COP 17’s Durban Platform includes a commitment by governments to adopt a universal legal agreement on climate change. This will include an agreement on how to share the available “carbon space.”
The atmosphere can safely absorb a limited amount of carbon but there is not much of this space left and each country wants a piece of it.
While the debate around what constitutes a fair allocation of this space continues, South Africa is surging ahead with policies to mitigate its carbon emissions.
The National Climate Change Response White paper (http://www.environment.gov.za/PolLeg/WhitePapers/climatechange_whitepaper.htm) includes a carbon budget approach to allocate the country’s share of emissions within the economy. To help stay within these budgets various efforts to reduce emissions will be undertaken including the introduction of a carbon tax to shift behaviour away from carbon intensive activities.
A discussion paper dealing with carbon taxes in South Africa was released in December 2010. The recent Budget review included a proposed implementation date and various design features. A revised carbon tax discussion paper is expected in May 2012. Until this is released uncertainty remains on how exactly the proposed carbon tax design features will be implemented.
The current proposal is to implement the tax in a number of phases. The first phase, from 2013/2014 to 2019/2020, will include an initial carbon tax at R120 per tonne of CO2e emitted that increases with 10% per annum. The tax will be levied on actual carbon dioxide equivalent (CO2e) emissions calculated using “agreed” methods. There is significant uncertainty regarding methodologies to measure direct CO2e emissions but the need for accurate emissions is unquestioned and ties in with the move to mandatory reporting outlined in the White paper.
Not everyone will have to pay the tax directly. A percentage-based emissions “threshold” will be set below which the tax will not be payable. Relief is suggested for trade-exposed firms and firms who have achieved significant carbon efficiency. Indirect exposure to the tax will depend on the extent to which costs are passed on to consumers.
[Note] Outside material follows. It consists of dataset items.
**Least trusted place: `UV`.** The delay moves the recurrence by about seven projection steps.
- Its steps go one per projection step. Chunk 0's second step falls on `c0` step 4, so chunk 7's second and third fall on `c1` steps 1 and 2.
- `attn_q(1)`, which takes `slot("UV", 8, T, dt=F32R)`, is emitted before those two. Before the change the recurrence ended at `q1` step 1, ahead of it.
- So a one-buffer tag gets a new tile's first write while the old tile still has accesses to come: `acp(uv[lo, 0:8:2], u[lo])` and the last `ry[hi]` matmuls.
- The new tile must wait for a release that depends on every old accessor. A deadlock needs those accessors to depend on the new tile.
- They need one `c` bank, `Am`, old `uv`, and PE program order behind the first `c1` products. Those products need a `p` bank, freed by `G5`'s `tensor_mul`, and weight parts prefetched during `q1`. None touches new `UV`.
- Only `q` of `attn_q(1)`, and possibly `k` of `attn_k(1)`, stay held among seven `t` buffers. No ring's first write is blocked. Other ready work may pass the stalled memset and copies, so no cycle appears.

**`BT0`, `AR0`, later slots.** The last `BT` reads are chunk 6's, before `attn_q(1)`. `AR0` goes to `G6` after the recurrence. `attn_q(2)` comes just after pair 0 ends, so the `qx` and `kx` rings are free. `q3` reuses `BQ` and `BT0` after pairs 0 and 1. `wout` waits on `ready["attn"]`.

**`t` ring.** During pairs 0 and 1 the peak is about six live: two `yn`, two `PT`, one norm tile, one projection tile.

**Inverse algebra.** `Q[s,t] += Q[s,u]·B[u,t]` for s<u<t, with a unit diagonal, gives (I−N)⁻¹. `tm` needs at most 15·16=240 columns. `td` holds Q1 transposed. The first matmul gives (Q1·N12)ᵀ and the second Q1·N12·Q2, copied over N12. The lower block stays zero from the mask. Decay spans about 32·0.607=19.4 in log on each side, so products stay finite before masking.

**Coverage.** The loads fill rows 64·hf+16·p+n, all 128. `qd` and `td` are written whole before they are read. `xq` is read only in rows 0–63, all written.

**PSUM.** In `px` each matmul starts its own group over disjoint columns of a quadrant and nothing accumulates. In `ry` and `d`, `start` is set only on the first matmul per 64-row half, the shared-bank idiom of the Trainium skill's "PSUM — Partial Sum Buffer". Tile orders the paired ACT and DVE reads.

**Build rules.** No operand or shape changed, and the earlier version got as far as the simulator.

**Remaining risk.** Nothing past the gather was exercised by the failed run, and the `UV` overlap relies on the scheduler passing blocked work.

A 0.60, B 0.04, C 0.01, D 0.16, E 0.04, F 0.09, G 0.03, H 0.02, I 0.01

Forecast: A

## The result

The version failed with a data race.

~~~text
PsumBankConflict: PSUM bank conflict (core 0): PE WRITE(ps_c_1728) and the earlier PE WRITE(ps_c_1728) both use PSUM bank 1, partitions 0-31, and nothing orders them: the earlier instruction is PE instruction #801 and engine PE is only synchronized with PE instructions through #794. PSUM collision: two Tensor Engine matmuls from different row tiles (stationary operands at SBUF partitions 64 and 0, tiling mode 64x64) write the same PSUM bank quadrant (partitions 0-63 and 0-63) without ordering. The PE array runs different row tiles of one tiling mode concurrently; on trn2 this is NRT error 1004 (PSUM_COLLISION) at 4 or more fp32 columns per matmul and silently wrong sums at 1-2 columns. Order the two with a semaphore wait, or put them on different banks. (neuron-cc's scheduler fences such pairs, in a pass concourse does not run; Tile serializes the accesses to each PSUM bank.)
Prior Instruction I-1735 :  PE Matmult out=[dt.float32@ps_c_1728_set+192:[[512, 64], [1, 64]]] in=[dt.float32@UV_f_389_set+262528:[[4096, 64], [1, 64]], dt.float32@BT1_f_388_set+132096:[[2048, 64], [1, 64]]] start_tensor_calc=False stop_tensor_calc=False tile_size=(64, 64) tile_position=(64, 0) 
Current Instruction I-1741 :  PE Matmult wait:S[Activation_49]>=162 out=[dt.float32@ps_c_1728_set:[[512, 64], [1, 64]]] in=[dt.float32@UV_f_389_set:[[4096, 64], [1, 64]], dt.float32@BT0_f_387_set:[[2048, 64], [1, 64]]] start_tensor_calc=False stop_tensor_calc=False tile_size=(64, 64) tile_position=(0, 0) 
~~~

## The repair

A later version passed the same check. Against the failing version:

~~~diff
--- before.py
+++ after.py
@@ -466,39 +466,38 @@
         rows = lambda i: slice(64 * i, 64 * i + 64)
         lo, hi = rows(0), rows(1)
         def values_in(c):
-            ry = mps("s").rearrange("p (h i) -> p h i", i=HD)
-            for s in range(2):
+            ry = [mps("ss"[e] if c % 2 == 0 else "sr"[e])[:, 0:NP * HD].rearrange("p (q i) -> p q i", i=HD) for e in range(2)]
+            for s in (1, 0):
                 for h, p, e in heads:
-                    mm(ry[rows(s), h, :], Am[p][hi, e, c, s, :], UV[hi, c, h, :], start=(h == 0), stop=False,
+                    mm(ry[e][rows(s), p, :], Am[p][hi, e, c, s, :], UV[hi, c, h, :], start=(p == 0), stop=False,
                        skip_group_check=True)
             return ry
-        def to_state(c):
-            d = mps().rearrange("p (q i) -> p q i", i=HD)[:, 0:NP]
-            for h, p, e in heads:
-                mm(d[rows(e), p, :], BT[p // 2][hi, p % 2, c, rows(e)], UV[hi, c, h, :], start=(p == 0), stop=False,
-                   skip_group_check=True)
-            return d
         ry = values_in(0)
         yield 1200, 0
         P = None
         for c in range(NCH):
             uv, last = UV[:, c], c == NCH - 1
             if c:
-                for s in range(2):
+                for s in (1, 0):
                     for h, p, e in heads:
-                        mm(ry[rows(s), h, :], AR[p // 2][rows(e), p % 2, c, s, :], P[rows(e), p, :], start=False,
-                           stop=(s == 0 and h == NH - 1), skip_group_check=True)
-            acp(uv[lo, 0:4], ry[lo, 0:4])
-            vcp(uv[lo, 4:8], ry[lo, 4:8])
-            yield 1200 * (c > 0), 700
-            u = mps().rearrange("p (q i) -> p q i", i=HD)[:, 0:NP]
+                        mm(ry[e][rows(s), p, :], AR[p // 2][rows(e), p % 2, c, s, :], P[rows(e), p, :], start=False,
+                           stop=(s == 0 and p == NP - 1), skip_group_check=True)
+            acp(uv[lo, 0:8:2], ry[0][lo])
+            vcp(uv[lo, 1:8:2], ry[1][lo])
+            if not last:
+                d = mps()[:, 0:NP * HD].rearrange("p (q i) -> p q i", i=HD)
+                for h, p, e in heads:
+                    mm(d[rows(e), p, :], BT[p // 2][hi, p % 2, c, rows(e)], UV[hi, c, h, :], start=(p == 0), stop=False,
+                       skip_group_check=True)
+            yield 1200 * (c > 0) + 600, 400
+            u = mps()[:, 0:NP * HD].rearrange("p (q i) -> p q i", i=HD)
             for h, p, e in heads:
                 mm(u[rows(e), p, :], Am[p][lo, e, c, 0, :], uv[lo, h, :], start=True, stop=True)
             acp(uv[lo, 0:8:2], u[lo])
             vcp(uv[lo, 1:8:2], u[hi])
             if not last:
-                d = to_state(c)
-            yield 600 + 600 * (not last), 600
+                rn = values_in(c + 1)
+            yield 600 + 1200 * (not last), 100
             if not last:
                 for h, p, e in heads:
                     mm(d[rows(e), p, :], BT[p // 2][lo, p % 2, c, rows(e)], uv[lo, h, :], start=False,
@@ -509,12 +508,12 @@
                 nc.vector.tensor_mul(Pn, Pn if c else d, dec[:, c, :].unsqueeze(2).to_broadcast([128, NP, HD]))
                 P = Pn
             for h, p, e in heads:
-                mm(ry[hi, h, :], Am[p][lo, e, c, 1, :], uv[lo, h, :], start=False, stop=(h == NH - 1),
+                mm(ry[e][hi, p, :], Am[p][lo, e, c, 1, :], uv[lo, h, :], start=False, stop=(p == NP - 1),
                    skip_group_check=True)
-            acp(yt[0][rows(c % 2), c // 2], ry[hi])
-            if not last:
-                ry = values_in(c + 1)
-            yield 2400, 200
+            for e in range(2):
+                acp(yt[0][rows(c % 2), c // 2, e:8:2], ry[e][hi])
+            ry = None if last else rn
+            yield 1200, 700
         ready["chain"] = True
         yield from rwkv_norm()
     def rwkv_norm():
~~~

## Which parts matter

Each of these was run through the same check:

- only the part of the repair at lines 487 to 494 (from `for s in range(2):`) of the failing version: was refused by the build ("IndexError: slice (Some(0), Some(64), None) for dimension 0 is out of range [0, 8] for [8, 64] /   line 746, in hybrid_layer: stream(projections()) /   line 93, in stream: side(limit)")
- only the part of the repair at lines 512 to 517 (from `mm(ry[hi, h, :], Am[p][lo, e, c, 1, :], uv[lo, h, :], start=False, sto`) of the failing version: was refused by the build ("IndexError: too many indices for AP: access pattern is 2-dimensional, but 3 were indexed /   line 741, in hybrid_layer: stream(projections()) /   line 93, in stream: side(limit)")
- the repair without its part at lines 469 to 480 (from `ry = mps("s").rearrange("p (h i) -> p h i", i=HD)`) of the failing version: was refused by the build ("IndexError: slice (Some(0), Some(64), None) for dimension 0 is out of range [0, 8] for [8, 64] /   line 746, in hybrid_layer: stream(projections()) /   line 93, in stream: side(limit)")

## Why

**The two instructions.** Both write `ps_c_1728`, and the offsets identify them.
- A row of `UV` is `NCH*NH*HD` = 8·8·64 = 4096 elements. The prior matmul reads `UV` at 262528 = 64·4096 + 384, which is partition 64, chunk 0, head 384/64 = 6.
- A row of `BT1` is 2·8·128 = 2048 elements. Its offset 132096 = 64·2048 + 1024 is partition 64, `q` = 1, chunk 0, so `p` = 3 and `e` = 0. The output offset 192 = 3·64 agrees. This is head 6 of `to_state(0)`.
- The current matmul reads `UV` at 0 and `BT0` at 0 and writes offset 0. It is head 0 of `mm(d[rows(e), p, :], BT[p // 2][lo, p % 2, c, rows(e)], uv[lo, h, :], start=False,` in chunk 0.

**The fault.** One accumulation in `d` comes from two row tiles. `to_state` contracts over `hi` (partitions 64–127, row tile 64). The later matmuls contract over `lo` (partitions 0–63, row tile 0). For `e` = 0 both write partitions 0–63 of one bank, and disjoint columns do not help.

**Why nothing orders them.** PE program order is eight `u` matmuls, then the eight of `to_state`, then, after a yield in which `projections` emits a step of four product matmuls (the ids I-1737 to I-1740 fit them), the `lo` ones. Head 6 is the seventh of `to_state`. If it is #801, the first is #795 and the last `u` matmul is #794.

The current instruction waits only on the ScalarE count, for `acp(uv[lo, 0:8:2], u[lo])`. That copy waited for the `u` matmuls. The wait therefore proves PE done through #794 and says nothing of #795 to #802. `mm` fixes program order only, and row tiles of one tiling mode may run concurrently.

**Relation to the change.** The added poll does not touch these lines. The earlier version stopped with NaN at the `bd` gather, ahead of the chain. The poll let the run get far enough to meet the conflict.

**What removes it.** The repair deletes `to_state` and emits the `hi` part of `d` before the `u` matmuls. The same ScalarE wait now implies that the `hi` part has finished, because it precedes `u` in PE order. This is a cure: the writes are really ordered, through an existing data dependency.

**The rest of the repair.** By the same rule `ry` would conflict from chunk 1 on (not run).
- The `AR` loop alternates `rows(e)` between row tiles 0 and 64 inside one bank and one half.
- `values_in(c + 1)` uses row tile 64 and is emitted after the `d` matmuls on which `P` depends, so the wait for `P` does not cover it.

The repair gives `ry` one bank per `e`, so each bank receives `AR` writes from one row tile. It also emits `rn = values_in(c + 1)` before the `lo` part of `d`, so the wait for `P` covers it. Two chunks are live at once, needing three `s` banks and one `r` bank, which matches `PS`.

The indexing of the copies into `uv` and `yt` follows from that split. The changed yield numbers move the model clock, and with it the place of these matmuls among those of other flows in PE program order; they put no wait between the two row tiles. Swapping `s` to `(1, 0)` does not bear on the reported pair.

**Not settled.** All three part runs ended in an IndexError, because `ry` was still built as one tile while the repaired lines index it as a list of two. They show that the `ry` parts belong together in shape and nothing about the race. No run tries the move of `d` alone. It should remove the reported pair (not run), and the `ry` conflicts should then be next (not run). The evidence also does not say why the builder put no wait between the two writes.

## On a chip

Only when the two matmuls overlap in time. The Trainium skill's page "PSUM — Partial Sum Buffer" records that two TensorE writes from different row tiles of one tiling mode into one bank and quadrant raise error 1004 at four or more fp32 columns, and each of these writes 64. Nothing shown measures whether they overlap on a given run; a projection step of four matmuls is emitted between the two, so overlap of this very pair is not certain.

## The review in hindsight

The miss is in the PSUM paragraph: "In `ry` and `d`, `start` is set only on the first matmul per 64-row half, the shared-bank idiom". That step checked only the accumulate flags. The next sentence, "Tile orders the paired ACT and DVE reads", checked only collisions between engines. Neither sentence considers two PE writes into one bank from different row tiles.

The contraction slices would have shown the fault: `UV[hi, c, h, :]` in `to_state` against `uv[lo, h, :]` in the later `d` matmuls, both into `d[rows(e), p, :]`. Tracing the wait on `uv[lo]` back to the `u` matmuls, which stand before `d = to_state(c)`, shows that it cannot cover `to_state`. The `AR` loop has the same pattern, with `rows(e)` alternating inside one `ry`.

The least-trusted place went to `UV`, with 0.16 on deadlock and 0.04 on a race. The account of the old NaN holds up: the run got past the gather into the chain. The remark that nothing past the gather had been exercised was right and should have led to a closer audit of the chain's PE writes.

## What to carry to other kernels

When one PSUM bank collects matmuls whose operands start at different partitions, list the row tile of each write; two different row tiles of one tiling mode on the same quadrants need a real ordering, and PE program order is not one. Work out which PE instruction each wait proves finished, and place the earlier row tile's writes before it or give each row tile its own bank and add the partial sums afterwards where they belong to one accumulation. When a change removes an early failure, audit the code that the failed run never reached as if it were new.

Companies will be allowed to use offsets to reduce a portion of their carbon tax liabilities (ranging from 5 – 10% of their total emissions). Offsets present an opportunity for potential integration of the carbon pricing framework with local and international trading schemes but the market for offsets may be hampered if allowances and other support bring the price of carbon significantly below R120 per tonne of CO2e.
Linking the carbon tax to the carbon budget approach adopted in the National Climate Change Response White Paper may be difficult, but it is doable. The debate continues – we will have to wait and see what happens later in the year.